Exactly reproduce each record listed below.

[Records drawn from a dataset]
= Beginning of Section =
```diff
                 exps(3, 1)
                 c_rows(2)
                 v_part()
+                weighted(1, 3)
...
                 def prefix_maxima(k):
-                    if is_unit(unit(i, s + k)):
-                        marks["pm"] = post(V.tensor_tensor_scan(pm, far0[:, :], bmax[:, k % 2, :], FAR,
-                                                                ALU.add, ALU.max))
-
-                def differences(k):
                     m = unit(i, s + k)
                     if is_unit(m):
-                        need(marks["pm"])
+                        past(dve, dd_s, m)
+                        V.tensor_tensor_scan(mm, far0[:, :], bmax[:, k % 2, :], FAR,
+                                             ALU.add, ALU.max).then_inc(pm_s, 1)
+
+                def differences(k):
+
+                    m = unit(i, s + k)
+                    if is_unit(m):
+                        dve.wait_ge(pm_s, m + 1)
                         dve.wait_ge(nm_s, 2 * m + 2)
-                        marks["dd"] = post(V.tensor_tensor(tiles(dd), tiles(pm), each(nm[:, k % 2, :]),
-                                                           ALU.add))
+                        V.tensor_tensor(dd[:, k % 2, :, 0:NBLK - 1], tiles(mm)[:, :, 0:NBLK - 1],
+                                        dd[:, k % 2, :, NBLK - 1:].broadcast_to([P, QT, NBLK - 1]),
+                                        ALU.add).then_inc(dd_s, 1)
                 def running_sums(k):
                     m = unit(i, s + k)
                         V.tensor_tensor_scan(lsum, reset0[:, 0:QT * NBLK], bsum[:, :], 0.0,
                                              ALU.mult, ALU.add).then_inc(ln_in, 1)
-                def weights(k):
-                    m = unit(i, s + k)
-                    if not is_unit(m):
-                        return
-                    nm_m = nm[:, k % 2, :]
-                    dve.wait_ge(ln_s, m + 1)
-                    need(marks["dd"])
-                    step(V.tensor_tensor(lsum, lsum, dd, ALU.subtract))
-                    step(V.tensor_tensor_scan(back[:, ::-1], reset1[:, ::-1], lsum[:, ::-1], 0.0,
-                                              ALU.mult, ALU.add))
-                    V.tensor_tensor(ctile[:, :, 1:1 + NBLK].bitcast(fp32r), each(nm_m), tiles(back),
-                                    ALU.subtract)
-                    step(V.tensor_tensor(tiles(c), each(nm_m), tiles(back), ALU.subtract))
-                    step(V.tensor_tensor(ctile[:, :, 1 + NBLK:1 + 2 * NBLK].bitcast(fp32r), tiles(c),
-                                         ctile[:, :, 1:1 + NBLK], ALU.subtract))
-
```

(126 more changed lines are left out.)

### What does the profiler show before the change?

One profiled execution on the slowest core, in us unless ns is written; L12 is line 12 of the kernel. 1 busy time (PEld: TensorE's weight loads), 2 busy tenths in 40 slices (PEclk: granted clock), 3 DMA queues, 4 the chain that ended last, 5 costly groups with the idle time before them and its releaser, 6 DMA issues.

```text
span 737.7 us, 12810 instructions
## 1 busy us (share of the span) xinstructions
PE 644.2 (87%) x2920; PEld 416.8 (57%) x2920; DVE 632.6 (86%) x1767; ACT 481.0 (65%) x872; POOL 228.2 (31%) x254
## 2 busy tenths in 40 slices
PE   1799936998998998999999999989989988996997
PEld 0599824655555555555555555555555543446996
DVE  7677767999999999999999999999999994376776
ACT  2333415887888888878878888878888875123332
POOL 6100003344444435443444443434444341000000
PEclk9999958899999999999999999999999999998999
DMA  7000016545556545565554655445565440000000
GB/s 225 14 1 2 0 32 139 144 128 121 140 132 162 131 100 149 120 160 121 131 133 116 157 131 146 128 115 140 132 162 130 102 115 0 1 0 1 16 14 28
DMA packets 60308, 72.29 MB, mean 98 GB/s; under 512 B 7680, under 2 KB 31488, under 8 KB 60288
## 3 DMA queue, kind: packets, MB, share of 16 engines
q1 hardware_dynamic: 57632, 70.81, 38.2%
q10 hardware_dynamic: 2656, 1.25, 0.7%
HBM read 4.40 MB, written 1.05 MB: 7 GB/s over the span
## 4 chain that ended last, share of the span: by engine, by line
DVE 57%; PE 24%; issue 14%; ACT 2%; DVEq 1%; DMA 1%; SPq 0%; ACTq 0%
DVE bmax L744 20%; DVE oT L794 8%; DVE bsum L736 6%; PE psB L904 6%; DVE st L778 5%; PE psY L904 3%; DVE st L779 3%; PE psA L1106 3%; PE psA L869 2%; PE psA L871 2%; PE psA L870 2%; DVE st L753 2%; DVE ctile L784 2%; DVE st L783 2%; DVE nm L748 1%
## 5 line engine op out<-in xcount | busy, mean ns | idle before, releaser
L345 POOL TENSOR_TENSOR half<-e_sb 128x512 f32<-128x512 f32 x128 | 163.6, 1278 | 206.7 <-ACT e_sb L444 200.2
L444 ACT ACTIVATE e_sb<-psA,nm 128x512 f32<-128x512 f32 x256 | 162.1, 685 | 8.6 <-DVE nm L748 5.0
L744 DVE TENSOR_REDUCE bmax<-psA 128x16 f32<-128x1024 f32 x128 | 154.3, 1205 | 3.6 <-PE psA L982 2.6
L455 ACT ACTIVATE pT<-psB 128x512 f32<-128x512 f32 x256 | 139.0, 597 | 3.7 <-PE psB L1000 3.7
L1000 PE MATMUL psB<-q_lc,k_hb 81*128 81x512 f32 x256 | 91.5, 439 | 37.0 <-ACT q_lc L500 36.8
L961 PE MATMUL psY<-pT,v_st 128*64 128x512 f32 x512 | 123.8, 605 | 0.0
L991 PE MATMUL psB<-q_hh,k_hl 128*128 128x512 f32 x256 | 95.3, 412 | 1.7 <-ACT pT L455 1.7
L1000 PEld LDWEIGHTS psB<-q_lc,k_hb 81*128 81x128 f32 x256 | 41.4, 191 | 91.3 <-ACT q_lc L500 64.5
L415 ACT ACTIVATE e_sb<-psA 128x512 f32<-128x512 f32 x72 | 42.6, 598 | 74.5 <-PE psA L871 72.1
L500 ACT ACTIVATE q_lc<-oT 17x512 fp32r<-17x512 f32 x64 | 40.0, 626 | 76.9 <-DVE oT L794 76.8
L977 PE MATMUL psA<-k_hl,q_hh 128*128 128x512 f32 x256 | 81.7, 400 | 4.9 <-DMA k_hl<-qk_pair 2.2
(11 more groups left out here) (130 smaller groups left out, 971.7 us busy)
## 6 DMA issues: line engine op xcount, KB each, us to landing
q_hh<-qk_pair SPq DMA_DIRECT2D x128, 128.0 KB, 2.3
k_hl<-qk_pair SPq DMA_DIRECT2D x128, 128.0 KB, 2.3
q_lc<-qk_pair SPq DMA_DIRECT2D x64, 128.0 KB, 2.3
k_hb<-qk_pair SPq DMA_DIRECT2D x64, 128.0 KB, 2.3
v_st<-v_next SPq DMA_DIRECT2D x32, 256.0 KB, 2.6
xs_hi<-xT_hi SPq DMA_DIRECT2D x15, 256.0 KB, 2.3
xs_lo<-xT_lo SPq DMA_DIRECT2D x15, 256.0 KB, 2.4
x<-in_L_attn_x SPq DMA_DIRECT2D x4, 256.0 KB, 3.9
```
= End of Section =
**Answer to this problem**
```diff
                 exps(3, 1)
                 c_rows(2)
                 v_part()
+                weighted(1, 3)
...
                 def prefix_maxima(k):
-                    if is_unit(unit(i, s + k)):
-                        marks["pm"] = post(V.tensor_tensor_scan(pm, far0[:, :], bmax[:, k % 2, :], FAR,
-                                                                ALU.add, ALU.max))
-
-                def differences(k):
                     m = unit(i, s + k)
                     if is_unit(m):
-                        need(marks["pm"])
+                        past(dve, dd_s, m)
+                        V.tensor_tensor_scan(mm, far0[:, :], bmax[:, k % 2, :], FAR,
+                                             ALU.add, ALU.max).then_inc(pm_s, 1)
+
+                def differences(k):
+
+                    m = unit(i, s + k)
+                    if is_unit(m):
+                        dve.wait_ge(pm_s, m + 1)
                         dve.wait_ge(nm_s, 2 * m + 2)
-                        marks["dd"] = post(V.tensor_tensor(tiles(dd), tiles(pm), each(nm[:, k % 2, :]),
-                                                           ALU.add))
+                        V.tensor_tensor(dd[:, k % 2, :, 0:NBLK - 1], tiles(mm)[:, :, 0:NBLK - 1],
+                                        dd[:, k % 2, :, NBLK - 1:].broadcast_to([P, QT, NBLK - 1]),
+                                        ALU.add).then_inc(dd_s, 1)
                 def running_sums(k):
                     m = unit(i, s + k)
                         V.tensor_tensor_scan(lsum, reset0[:, 0:QT * NBLK], bsum[:, :], 0.0,
                                              ALU.mult, ALU.add).then_inc(ln_in, 1)
-                def weights(k):
-                    m = unit(i, s + k)
-                    if not is_unit(m):
-                        return
-                    nm_m = nm[:, k % 2, :]
-                    dve.wait_ge(ln_s, m + 1)
-                    need(marks["dd"])
-                    step(V.tensor_tensor(lsum, lsum, dd, ALU.subtract))
-                    step(V.tensor_tensor_scan(back[:, ::-1], reset1[:, ::-1], lsum[:, ::-1], 0.0,
-                                              ALU.mult, ALU.add))
-                    V.tensor_tensor(ctile[:, :, 1:1 + NBLK].bitcast(fp32r), each(nm_m), tiles(back),
-                                    ALU.subtract)
-                    step(V.tensor_tensor(tiles(c), each(nm_m), tiles(back), ALU.subtract))
-                    step(V.tensor_tensor(ctile[:, :, 1 + NBLK:1 + 2 * NBLK].bitcast(fp32r), tiles(c),
-                                         ctile[:, :, 1:1 + NBLK], ALU.subtract))
-
```

(126 more changed lines are left out.)

### What does the profiler show before the change?

One profiled execution on the slowest core, in us unless ns is written; L12 is line 12 of the kernel. 1 busy time (PEld: TensorE's weight loads), 2 busy tenths in 40 slices (PEclk: granted clock), 3 DMA queues, 4 the chain that ended last, 5 costly groups with the idle time before them and its releaser, 6 DMA issues.

```text
span 737.7 us, 12810 instructions
## 1 busy us (share of the span) xinstructions
PE 644.2 (87%) x2920; PEld 416.8 (57%) x2920; DVE 632.6 (86%) x1767; ACT 481.0 (65%) x872; POOL 228.2 (31%) x254
## 2 busy tenths in 40 slices
PE   1799936998998998999999999989989988996997
PEld 0599824655555555555555555555555543446996
DVE  7677767999999999999999999999999994376776
ACT  2333415887888888878878888878888875123332
POOL 6100003344444435443444443434444341000000
PEclk9999958899999999999999999999999999998999
DMA  7000016545556545565554655445565440000000
GB/s 225 14 1 2 0 32 139 144 128 121 140 132 162 131 100 149 120 160 121 131 133 116 157 131 146 128 115 140 132 162 130 102 115 0 1 0 1 16 14 28
DMA packets 60308, 72.29 MB, mean 98 GB/s; under 512 B 7680, under 2 KB 31488, under 8 KB 60288
## 3 DMA queue, kind: packets, MB, share of 16 engines
q1 hardware_dynamic: 57632, 70.81, 38.2%
q10 hardware_dynamic: 2656, 1.25, 0.7%
HBM read 4.40 MB, written 1.05 MB: 7 GB/s over the span
## 4 chain that ended last, share of the span: by engine, by line
DVE 57%; PE 24%; issue 14%; ACT 2%; DVEq 1%; DMA 1%; SPq 0%; ACTq 0%
DVE bmax L744 20%; DVE oT L794 8%; DVE bsum L736 6%; PE psB L904 6%; DVE st L778 5%; PE psY L904 3%; DVE st L779 3%; PE psA L1106 3%; PE psA L869 2%; PE psA L871 2%; PE psA L870 2%; DVE st L753 2%; DVE ctile L784 2%; DVE st L783 2%; DVE nm L748 1%
## 5 line engine op out<-in xcount | busy, mean ns | idle before, releaser
L345 POOL TENSOR_TENSOR half<-e_sb 128x512 f32<-128x512 f32 x128 | 163.6, 1278 | 206.7 <-ACT e_sb L444 200.2
L444 ACT ACTIVATE e_sb<-psA,nm 128x512 f32<-128x512 f32 x256 | 162.1, 685 | 8.6 <-DVE nm L748 5.0
L744 DVE TENSOR_REDUCE bmax<-psA 128x16 f32<-128x1024 f32 x128 | 154.3, 1205 | 3.6 <-PE psA L982 2.6
L455 ACT ACTIVATE pT<-psB 128x512 f32<-128x512 f32 x256 | 139.0, 597 | 3.7 <-PE psB L1000 3.7
L1000 PE MATMUL psB<-q_lc,k_hb 81*128 81x512 f32 x256 | 91.5, 439 | 37.0 <-ACT q_lc L500 36.8
L961 PE MATMUL psY<-pT,v_st 128*64 128x512 f32 x512 | 123.8, 605 | 0.0
L991 PE MATMUL psB<-q_hh,k_hl 128*128 128x512 f32 x256 | 95.3, 412 | 1.7 <-ACT pT L455 1.7
L1000 PEld LDWEIGHTS psB<-q_lc,k_hb 81*128 81x128 f32 x256 | 41.4, 191 | 91.3 <-ACT q_lc L500 64.5
L415 ACT ACTIVATE e_sb<-psA 128x512 f32<-128x512 f32 x72 | 42.6, 598 | 74.5 <-PE psA L871 72.1
L500 ACT ACTIVATE q_lc<-oT 17x512 fp32r<-17x512 f32 x64 | 40.0, 626 | 76.9 <-DVE oT L794 76.8
L977 PE MATMUL psA<-k_hl,q_hh 128*128 128x512 f32 x256 | 81.7, 400 | 4.9 <-DMA k_hl<-qk_pair 2.2
(11 more groups left out here) (130 smaller groups left out, 971.7 us busy)
## 6 DMA issues: line engine op xcount, KB each, us to landing
q_hh<-qk_pair SPq DMA_DIRECT2D x128, 128.0 KB, 2.3
k_hl<-qk_pair SPq DMA_DIRECT2D x128, 128.0 KB, 2.3
q_lc<-qk_pair SPq DMA_DIRECT2D x64, 128.0 KB, 2.3
k_hb<-qk_pair SPq DMA_DIRECT2D x64, 128.0 KB, 2.3
v_st<-v_next SPq DMA_DIRECT2D x32, 256.0 KB, 2.6
xs_hi<-xT_hi SPq DMA_DIRECT2D x15, 256.0 KB, 2.3
xs_lo<-xT_lo SPq DMA_DIRECT2D x15, 256.0 KB, 2.4
x<-in_L_attn_x SPq DMA_DIRECT2D x4, 256.0 KB, 3.9
```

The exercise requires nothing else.